Now, that I have established the basics in comparative law methodology, it is time to bring everything together. Therefore, in this post, I will illustrate what steps a comparative law study should follow.
Preliminary Step: Determine the Scope
Typical questions to ask are: How far shall the comparison go? Shall it encompass all legal systems of the world or only a subset of them? Shall it compare a whole legal systems or only specific legal issues? There is no given answer as to which scope to choose. It all depends on your personal strategic goals and resources.
First Step: Get a Concept
Typical questions to ask are: Shall the comparison be intra- or cross-cultural? What legal aspects are to be compared: structures, institutions, functions? At this point, I would also decide what comparative methodology to apply, i.e. functionalism, comparative law and economics, comparative cultures, or a combination thereof.

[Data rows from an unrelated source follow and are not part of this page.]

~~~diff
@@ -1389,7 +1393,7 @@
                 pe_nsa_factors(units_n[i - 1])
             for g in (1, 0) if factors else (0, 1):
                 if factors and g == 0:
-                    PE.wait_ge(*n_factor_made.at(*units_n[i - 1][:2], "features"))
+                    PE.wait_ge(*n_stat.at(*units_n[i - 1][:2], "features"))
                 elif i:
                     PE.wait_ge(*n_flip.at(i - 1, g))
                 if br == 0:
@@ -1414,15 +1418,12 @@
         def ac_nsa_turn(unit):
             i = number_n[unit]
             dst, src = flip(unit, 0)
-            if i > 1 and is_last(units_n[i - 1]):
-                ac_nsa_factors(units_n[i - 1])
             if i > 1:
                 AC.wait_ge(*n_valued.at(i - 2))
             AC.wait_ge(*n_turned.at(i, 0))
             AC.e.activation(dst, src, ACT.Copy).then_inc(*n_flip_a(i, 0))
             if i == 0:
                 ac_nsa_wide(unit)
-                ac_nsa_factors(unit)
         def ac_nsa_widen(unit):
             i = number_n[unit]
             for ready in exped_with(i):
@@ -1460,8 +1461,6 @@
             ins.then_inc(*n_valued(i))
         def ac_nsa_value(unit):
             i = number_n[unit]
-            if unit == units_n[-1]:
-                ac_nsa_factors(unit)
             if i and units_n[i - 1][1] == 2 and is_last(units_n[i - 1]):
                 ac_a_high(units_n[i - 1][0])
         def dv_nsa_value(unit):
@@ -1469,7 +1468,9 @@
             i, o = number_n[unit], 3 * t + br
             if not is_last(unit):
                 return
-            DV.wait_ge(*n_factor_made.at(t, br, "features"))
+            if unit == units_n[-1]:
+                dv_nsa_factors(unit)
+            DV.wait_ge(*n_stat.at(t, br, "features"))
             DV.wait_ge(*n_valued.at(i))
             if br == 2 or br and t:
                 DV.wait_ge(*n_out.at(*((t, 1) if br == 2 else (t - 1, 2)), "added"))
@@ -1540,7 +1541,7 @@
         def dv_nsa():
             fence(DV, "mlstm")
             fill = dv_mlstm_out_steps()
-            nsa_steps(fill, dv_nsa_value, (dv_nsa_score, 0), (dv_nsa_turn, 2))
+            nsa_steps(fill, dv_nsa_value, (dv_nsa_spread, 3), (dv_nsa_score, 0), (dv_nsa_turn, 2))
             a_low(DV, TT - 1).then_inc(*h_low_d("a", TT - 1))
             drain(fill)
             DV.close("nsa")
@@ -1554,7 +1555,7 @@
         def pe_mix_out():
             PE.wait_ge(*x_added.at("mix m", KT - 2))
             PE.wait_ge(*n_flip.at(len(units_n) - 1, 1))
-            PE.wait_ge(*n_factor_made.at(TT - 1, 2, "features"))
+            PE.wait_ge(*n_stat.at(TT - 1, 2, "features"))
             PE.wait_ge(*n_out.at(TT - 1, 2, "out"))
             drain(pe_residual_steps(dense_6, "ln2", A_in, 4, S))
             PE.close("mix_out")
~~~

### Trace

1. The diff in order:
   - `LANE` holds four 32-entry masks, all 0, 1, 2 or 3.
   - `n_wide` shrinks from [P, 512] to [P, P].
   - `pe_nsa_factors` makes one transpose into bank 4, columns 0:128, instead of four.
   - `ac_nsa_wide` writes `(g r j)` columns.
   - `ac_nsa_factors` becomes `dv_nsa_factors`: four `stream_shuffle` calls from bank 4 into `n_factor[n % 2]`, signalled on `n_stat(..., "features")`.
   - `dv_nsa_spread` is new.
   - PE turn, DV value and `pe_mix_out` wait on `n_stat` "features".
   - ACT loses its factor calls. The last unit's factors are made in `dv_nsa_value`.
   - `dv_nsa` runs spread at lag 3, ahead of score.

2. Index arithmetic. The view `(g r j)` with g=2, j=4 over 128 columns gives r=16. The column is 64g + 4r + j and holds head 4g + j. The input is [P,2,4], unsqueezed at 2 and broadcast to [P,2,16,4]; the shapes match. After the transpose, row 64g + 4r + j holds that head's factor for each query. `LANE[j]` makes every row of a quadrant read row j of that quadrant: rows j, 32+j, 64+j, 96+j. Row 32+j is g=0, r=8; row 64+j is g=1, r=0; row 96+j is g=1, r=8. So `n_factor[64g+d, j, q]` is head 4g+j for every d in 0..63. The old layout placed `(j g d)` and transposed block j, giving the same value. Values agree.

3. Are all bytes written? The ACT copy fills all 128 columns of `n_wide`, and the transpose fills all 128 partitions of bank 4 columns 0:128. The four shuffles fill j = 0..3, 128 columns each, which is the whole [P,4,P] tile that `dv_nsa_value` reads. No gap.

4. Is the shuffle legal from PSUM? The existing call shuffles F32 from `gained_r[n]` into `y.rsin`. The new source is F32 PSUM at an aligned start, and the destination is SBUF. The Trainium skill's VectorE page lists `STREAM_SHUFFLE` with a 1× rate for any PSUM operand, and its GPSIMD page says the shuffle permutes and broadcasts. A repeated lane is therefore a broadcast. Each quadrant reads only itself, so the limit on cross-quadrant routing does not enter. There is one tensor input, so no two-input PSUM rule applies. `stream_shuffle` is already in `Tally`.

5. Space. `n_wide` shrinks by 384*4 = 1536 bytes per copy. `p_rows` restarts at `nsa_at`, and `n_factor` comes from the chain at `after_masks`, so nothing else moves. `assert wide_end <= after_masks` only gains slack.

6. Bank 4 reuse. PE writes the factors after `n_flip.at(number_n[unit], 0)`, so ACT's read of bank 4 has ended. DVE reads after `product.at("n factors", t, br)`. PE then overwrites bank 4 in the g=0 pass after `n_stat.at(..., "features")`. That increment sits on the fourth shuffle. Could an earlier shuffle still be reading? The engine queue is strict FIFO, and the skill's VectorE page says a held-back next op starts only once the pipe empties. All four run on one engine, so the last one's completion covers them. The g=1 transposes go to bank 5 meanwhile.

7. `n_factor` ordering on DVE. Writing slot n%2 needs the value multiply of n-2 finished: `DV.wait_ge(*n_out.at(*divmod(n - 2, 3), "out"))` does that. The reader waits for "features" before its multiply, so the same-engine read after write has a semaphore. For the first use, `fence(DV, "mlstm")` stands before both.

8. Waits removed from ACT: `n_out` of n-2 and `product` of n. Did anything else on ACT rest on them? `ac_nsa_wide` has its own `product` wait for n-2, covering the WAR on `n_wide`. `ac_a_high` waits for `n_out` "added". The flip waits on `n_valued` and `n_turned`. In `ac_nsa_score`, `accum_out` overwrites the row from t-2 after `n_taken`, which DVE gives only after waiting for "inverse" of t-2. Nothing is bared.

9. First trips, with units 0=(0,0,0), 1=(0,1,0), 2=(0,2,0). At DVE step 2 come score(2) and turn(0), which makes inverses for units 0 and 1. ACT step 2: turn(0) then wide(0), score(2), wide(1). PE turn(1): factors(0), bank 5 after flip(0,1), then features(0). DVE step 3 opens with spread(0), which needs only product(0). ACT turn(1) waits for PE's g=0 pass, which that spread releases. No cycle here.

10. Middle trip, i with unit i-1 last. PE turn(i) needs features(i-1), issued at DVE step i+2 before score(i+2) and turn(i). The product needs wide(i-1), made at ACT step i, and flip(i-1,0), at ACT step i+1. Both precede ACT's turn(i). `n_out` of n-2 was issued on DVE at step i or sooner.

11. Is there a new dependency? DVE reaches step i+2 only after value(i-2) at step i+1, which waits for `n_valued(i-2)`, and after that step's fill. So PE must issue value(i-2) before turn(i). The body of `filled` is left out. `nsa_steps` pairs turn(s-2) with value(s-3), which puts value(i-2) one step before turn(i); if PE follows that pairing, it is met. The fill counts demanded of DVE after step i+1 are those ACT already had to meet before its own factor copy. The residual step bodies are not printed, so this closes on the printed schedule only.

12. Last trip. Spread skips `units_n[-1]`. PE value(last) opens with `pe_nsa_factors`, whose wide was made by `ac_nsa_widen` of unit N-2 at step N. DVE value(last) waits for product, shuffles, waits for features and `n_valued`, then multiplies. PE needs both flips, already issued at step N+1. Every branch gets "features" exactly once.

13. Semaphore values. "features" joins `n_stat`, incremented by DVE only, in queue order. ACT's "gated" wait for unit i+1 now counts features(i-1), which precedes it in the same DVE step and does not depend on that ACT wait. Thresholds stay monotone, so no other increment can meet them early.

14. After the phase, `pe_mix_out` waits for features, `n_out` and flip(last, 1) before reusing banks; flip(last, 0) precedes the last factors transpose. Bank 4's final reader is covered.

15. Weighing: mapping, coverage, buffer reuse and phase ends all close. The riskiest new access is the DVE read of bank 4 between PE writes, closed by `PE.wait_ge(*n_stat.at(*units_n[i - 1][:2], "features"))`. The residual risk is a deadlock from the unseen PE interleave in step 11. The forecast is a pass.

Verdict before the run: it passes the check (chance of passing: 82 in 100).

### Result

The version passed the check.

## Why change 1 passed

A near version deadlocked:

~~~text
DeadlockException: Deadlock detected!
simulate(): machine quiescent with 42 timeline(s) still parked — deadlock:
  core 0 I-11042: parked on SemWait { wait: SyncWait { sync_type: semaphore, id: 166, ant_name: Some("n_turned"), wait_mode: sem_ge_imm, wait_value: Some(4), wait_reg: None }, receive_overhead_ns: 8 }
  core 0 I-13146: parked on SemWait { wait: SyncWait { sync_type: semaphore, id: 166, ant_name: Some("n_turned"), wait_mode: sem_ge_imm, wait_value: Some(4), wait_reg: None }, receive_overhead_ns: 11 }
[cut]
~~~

Second Step: Describe the Data
Now is the moment to compile factual research. Again, it is a matter of personal choice whether to focus on hard facts (e.g. norms) or soft issues (e.g. socio-economic problems). At this point, however, a proper classification is indispensable.
Third Step: Identify Similarities/Differences
Based on the data gathered during the previous step, one can now juxtapose all the similarities and differences found in step two.
Fourth Step: Explain Similarities/Differences
This phase probably depends most on the exact methodology chosen for the comparative work.
Fifth Step: Confirm the Theory
The final step of a comparative study should consist of some generalized statement. Usually, such a statement will formulate a suggestion for improvement or it would demonstrate the general applicability of the study.
Esin Örücü, Methodology of comparative law, in ELGAR ENCYCLOPEDIA OF COMPARATIVE LAW 442-454 (Jan M. Smits 2006).